WALL ST.: SOLO UN RIMBALZO DEL GATTO MORTO?

7 Ottobre 2008, di Redazione Wall Street Italia

Non e’ durato a lungo il rimbalzo dei listini americani all’indomani delle massicce vendite che hanno messo in ginocchio le borse mondiali. A meta’ giornata i listini Usa trattano nuovamente in territorio negativo, dopo essere risultati particolarmente volatili fin dai primissimi minuti (controlla la performance in tempo reale).

All’annuncio iniziale della Fed sull’aumento di liquidita’ tramite TAF (che aveva deluso gli operatori), ha fatto seguito quello della creazione di un “Commercial Paper Funding Facility”, uno strumento speciale con il quale la Banca Centrale acquistera’ i commercial paper non garantiti con scadenza tre mesi. Lo SPV (Special Purpose Vehicle) sara’ attivo fino al prossimo 30 aprile.

Data l’estrema tensione sui mercati globali pero’, gli investitori speravano in un piano concordato delle Banche Centrali per un taglio dei tassi. Alcuni trader avevano scommesso che, dopo il crollo dei mercati di ieri, ci sarebbe stata una risposta concertata ai timori degli investitori. Il piano di salvataggio da $700 miliardi, se avra’ alcuni effetti, richiedera’ ancora del tempo per produrne. Gli operatori ritengono pertanto che sia necessaria una manovra coordinata delle Banche Centrali per limitare i danni della crisi.

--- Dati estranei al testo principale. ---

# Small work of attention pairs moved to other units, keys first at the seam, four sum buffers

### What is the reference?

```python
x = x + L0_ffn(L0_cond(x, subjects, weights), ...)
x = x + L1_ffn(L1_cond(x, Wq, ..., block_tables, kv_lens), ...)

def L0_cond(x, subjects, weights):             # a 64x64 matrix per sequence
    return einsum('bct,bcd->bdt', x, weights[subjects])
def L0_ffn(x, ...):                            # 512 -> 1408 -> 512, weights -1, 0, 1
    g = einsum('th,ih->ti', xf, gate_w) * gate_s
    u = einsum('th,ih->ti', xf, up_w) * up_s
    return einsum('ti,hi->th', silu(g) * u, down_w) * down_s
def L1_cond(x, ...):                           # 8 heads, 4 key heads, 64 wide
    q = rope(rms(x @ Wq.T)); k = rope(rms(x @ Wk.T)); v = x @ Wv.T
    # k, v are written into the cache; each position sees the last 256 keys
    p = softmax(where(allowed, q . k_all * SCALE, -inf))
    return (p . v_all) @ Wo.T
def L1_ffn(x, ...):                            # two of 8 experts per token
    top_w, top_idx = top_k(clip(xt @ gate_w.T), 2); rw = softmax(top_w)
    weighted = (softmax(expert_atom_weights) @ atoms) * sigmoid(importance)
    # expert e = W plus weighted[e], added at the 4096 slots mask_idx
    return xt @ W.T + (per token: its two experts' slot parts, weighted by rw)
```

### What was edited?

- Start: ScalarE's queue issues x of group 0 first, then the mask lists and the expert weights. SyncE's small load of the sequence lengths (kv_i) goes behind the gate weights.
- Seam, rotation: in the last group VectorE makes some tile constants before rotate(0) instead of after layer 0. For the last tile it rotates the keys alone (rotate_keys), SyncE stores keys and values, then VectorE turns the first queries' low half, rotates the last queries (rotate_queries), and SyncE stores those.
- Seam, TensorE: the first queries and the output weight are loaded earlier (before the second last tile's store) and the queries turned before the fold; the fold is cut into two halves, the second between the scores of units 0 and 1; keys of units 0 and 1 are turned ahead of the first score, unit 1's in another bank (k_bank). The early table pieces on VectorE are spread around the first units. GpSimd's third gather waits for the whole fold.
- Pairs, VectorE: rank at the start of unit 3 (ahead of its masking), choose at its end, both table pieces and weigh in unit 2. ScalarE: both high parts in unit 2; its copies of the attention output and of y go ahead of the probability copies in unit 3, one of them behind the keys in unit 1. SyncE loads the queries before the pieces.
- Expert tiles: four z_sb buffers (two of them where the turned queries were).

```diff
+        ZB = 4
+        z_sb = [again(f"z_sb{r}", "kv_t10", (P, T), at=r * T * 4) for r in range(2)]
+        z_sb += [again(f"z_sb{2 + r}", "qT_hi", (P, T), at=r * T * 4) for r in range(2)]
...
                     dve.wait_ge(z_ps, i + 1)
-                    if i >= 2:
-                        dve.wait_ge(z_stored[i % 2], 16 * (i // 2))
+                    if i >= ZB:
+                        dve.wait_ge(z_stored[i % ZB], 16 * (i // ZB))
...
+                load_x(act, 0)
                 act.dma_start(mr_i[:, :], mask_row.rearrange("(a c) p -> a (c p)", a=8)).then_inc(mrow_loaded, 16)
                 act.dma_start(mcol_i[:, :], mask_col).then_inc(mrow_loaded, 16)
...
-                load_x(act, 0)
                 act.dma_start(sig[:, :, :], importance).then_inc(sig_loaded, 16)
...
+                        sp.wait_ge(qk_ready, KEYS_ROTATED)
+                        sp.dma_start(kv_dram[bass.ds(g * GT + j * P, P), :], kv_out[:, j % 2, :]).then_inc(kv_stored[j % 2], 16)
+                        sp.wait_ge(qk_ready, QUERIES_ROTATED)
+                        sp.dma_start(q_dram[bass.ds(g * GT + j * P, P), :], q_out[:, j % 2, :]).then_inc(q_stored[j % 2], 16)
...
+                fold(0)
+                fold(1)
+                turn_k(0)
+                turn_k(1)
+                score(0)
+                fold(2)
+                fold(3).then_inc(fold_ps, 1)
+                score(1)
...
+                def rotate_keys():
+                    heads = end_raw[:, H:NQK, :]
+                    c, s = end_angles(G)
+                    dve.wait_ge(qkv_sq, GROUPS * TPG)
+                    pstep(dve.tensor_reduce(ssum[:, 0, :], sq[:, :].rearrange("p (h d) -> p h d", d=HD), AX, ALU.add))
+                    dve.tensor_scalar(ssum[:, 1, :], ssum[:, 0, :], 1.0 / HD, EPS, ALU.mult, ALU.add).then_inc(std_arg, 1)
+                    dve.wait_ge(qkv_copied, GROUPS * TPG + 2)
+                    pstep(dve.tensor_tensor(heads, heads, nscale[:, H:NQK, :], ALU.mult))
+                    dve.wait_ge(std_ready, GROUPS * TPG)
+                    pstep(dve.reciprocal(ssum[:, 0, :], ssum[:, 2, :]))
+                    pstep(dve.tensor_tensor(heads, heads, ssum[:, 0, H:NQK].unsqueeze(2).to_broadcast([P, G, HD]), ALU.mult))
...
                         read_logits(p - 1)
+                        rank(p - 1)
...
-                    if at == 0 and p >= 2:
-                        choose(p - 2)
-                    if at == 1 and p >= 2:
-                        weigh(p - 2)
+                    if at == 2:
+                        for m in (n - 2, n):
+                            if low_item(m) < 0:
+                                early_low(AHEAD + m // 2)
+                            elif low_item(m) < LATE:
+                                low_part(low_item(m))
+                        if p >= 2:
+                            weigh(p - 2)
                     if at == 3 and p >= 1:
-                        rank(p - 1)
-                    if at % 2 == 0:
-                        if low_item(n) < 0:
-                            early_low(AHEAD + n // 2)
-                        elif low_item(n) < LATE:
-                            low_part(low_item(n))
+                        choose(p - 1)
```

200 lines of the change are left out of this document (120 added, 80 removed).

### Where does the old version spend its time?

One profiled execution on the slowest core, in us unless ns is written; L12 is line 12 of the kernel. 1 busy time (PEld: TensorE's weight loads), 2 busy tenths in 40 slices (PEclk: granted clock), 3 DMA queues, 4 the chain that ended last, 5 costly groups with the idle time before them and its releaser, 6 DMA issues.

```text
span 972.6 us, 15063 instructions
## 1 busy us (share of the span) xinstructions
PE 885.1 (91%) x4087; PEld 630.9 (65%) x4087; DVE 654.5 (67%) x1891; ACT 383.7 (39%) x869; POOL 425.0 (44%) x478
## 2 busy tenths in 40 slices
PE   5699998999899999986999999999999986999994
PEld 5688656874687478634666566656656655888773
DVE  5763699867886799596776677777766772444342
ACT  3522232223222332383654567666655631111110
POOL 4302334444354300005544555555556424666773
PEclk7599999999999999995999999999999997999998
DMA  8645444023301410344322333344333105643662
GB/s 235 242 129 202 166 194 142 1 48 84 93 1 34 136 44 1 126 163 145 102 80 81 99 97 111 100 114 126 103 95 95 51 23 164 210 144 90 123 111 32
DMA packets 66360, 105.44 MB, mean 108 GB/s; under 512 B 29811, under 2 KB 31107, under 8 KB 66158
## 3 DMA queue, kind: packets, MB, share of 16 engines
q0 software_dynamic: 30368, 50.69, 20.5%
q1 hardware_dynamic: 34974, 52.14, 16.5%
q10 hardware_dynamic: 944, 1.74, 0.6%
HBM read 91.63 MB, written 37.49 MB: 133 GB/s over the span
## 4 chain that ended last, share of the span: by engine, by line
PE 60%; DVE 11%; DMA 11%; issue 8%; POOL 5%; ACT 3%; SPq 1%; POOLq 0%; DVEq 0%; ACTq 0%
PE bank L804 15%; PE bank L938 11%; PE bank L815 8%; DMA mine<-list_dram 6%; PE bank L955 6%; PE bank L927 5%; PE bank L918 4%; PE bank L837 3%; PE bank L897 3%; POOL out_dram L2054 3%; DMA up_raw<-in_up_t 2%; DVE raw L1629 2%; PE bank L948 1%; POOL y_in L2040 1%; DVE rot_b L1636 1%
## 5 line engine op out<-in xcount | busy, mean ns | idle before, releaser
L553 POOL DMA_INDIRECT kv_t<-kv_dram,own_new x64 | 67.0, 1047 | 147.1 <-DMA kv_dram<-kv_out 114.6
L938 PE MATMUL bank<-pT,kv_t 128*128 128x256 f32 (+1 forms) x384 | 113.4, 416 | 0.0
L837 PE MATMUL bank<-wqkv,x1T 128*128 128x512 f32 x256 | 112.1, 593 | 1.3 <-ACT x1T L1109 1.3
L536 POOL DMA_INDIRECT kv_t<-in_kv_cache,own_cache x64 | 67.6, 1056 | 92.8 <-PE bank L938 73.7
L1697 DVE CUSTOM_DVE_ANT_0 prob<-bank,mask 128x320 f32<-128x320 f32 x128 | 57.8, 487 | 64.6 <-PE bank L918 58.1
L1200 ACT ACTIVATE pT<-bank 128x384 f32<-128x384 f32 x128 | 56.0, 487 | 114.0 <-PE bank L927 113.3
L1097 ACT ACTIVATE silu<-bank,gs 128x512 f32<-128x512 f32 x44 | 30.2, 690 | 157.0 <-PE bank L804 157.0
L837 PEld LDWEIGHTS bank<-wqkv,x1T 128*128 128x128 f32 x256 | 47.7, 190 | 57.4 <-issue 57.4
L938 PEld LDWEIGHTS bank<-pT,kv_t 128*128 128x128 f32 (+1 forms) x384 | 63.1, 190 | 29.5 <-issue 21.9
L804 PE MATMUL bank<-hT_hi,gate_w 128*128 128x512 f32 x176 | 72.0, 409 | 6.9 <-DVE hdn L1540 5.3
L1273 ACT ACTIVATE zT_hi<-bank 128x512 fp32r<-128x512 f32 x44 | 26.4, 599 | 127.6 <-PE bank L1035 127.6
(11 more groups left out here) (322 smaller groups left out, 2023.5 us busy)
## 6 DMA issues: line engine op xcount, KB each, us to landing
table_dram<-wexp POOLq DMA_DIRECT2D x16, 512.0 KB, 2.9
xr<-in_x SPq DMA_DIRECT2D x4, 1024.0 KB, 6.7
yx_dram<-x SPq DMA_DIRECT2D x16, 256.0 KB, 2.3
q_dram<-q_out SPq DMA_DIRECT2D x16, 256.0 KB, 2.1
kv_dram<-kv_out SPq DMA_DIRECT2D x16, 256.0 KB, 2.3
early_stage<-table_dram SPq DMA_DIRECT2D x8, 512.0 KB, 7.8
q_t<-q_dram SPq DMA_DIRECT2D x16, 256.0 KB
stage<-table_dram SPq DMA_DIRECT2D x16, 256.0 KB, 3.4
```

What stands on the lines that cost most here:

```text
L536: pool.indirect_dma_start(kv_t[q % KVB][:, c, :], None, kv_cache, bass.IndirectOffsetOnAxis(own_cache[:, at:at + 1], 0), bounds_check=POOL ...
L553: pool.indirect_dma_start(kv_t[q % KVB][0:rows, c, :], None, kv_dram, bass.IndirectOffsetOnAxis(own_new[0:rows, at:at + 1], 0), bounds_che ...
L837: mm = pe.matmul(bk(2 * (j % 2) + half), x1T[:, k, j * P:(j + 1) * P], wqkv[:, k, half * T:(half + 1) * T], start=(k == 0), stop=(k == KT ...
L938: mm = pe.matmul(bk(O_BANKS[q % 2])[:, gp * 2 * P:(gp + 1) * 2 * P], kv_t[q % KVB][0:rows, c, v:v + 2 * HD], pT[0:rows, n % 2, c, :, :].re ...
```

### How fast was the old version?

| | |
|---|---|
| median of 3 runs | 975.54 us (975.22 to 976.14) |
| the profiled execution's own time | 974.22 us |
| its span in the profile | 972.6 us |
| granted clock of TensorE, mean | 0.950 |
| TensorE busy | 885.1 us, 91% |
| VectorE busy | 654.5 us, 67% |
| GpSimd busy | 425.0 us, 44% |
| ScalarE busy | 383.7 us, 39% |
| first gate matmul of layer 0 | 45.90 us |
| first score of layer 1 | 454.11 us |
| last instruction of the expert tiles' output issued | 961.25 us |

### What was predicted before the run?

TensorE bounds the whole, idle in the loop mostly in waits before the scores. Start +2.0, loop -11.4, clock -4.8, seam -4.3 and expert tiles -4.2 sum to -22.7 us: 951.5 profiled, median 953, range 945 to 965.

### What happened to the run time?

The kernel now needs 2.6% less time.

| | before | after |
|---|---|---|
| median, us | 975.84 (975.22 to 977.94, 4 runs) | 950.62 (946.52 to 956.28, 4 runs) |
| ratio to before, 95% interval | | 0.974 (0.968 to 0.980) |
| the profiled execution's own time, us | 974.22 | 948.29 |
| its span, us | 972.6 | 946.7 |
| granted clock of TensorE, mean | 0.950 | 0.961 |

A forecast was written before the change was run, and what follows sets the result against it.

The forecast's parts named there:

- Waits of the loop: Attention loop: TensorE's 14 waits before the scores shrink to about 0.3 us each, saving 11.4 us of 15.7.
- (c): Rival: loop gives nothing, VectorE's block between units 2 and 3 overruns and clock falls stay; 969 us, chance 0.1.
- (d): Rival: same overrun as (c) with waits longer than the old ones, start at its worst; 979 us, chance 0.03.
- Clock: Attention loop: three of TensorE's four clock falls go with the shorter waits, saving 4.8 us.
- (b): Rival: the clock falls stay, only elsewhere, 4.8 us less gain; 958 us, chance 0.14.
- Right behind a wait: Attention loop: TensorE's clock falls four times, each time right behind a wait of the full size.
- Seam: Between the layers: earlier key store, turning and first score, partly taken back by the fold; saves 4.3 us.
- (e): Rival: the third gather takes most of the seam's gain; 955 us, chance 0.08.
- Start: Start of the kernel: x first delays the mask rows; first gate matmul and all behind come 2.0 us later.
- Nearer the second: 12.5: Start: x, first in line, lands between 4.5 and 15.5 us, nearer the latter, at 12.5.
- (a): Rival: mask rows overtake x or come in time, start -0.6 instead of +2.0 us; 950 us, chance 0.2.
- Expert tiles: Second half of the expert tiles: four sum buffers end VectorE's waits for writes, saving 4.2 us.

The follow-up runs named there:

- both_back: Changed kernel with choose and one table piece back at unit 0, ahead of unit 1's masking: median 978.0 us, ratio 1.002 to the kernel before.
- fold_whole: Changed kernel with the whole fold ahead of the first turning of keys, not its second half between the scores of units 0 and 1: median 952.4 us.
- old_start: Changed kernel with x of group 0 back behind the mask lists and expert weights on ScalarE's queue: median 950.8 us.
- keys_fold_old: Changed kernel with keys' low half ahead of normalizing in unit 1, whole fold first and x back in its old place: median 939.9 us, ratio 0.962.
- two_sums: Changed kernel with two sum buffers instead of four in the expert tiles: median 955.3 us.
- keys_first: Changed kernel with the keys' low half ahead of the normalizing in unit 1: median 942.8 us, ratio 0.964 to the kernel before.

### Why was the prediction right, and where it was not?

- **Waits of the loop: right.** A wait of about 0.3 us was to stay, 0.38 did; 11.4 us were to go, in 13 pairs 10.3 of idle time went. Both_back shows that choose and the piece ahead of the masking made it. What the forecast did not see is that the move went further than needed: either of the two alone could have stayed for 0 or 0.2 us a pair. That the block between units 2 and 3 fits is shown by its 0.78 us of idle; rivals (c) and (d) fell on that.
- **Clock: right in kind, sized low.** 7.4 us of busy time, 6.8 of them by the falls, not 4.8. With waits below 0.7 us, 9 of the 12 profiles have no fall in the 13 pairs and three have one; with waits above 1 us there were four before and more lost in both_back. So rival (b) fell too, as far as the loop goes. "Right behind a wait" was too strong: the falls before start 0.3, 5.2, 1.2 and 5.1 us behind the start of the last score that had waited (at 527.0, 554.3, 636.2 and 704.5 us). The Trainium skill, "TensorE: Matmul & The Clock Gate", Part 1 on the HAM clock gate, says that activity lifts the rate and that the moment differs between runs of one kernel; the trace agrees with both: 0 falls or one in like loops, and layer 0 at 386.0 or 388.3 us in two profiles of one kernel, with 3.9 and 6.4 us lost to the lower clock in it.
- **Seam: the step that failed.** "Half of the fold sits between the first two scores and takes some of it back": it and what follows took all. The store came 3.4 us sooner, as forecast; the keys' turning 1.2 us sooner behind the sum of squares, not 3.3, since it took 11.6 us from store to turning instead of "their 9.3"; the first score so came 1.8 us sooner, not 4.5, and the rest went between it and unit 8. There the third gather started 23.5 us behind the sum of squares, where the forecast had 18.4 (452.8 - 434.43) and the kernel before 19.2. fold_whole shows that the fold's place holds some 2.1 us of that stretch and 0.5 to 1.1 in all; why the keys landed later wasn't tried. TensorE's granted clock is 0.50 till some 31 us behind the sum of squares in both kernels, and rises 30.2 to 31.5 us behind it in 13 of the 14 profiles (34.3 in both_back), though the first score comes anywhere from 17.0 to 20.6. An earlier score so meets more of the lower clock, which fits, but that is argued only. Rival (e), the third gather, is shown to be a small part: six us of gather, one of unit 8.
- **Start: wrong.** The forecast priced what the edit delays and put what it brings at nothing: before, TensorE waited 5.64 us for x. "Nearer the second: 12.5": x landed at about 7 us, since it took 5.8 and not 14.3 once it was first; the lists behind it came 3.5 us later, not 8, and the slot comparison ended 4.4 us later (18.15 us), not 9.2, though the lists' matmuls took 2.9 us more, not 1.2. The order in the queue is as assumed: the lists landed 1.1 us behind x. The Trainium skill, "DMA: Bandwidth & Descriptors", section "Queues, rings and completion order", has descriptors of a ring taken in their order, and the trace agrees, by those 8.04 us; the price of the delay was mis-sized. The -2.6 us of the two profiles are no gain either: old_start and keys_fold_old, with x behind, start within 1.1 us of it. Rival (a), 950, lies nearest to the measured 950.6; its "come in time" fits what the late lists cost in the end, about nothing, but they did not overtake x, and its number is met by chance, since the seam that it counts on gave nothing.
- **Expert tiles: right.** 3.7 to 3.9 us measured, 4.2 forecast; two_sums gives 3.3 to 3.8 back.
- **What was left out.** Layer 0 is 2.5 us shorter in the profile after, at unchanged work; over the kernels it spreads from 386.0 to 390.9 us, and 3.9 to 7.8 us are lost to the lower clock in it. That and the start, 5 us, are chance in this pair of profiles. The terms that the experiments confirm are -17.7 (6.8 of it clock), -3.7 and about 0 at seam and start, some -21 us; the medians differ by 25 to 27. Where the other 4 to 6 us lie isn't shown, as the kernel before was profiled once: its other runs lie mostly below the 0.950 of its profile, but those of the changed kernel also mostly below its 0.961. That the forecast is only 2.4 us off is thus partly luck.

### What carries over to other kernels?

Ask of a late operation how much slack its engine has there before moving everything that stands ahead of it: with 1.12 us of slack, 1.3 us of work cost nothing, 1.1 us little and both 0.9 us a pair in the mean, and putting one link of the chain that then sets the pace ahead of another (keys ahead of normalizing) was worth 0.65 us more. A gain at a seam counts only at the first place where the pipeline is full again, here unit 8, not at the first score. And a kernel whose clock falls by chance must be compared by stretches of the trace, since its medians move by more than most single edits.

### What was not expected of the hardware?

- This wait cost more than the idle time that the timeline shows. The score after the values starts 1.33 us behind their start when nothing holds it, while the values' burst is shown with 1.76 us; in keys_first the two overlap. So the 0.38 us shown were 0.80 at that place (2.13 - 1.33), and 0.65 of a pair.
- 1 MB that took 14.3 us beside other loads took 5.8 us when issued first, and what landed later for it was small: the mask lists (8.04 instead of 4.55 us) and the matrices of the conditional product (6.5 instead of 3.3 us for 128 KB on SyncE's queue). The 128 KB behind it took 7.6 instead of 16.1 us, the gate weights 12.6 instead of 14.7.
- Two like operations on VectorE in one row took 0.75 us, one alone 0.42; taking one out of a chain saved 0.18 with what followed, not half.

Nella giornata di ieri si e’ assistito ad un forte taglio (-1%) dei tassi d’interesse in Australia, la Bank of England dovrebbe ridurre il costo del denaro il prossimo giovedi’. Il meeting della Fed e’ previsto per la fine del mese e gli operatori hanno iniziato a scontare un abbassamento dei fed funds di 50 punti base. Piu’ tardi in giornata interverra’ il presidente Bernanke, mentre nella prima serata saranno diffuse le minute sull’ultimo incontro della Banca Centrale in cui fu deciso di lascire invariati i fed funds al 2.00%.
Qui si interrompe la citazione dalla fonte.